Mentre a Bruxelles si discute della possibilità di aumentare i poteri dell’Unione europea in ambito sanitario, le strategie adottate dai diversi paesi per affrontare la “seconda ondata” di coronavirus appaiono molto diversificate e prive di coordinamento. «Sul fronte della pandemia siamo di nuovo in una fase in cui le decisioni di cui parliamo in tutta Europa vengono prese dai governi nazionali – ha scritto Luca Misculin nell’ultimo numero della newsletter Konrad –, come il lockdown deciso da Macron o il semi-lockdown annunciato da Merkel. […] Stavolta le istituzioni europee non hanno nemmeno provato a coordinare le misure nei vari paesi: anche perché si è capito che la pandemia colpisce ciascun paese in maniera diversa, a seconda di un numero indefinito di variabili. Rispetto ai primi lockdown, però, una cosa è cambiata, anche se l’abbiamo raccontata poco: i confini interni europei non sono mai stati chiusi». Anche se ci siamo detti tante volte che avremmo fatto tesoro delle lezioni apprese durante i primi mesi dell’epidemia, che ha preso alla sprovvista diversi Stati (Italia per prima), sembra ancora lontano l’obiettivo di elaborare strategie comuni (per quanto ovviamente diversificate rispetto alle specificità dei singoli paesi) per affrontare situazioni d’emergenza. «La maggior parte dei paesi sta reagendo senza piani a lungo termine, cercando semplicemente di evitare il peggio – si legge in un articolo uscito su Science e tradotto in italiano da Internazionale –. Le autorità pubbliche hanno opinioni diverse su quali siano i modi migliori per fare nuovamente scendere i numeri, e quanto basso sia il numero al quale debbano mirare. E nessuno sa cosa ci riservi il futuro. In mancanza di un vaccino che risolva la situazione, i diversi paesi rischiano di fare i conti con una sfiancante serie di confinamenti: un continuo saliscendi che potrebbe devastare l’economia, sostiene Albert Osterhaus, virologo all’Università di medicina veterinaria di Hannover. “Non c’è alcuna strategia in Europa”, conclude».

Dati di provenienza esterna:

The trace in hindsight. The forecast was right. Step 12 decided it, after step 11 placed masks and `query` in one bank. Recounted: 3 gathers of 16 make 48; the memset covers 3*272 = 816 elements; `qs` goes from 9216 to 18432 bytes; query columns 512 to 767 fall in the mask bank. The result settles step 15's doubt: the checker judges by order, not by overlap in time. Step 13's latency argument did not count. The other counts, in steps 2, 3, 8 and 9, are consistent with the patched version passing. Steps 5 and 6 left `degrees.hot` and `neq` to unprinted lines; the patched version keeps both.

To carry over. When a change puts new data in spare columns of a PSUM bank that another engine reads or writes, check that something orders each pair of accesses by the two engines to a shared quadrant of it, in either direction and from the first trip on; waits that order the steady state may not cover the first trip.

Qualcosa si muove a Bruxelles

Come racconta un articolo uscito su Politico, la pandemia ha innescato un importante confronto all’interno delle istituzioni europee su un possibile allargamento delle competenze dell’Ue rispetto alle questioni sanitarie. Come ha spiegato la commissaria europea per la Salute Stella Kyriakides, con una maggiore integrazione l’Unione sarebbe in grado di dichiarare le proprie emergenze in maniera indipendente rispetto alle decisioni dell’Organizzazione mondiale della sanità. Inoltre si potrebbero creare piani comunitari di prevenzione delle pandemie, istituire una nuova agenzia per le emergenze sanitarie, richiedere agli stati di comunicare più dati sulla salute (per esempio il numero di letti e di postazioni di terapia intensiva negli ospedali), permettere all’agenzia europea per le malattie infettive di rivolgere raccomandazioni agli Stati membri, chiedere all’agenzia europea per il farmaco di gestire le carenze di forniture tra i diversi paesi. Non si tratta di proposte rivoluzionarie, né di iniziative che richiederebbero una revisione dei trattati. Però l’autrice dell’articolo fa notare che oggi il Centro europeo per la prevenzione e il controllo delle malattie (ECDC, da European Centre for Disease Prevention and Control) si limita a presentare dati scientifici, lasciando ai singoli stati il compito di interpretarli ed elaborare le relative politiche d’intervento. Un domani le raccomandazioni potrebbero arrivare direttamente dall’ECDC. Certo si tratterebbe di opinioni non vincolanti, il che limiterebbe di molto la loro rilevanza. Inoltre, nella Commissione europea c’è chi fa notare che tali novità non avrebbero alcun effetto nel rinforzare i sistemi sanitari dei paesi in difficoltà, che è stato uno dei maggiori problemi durante la pandemia. I paesi membri hanno accolto con favore la decisione dell’Europa di procedere all’acquisto di milioni di dosi di vaccini, medicine e attrezzature mediche. Quando si tratta però di cedere ulteriori margini di sovranità, l’entusiasmo cala rapidamente.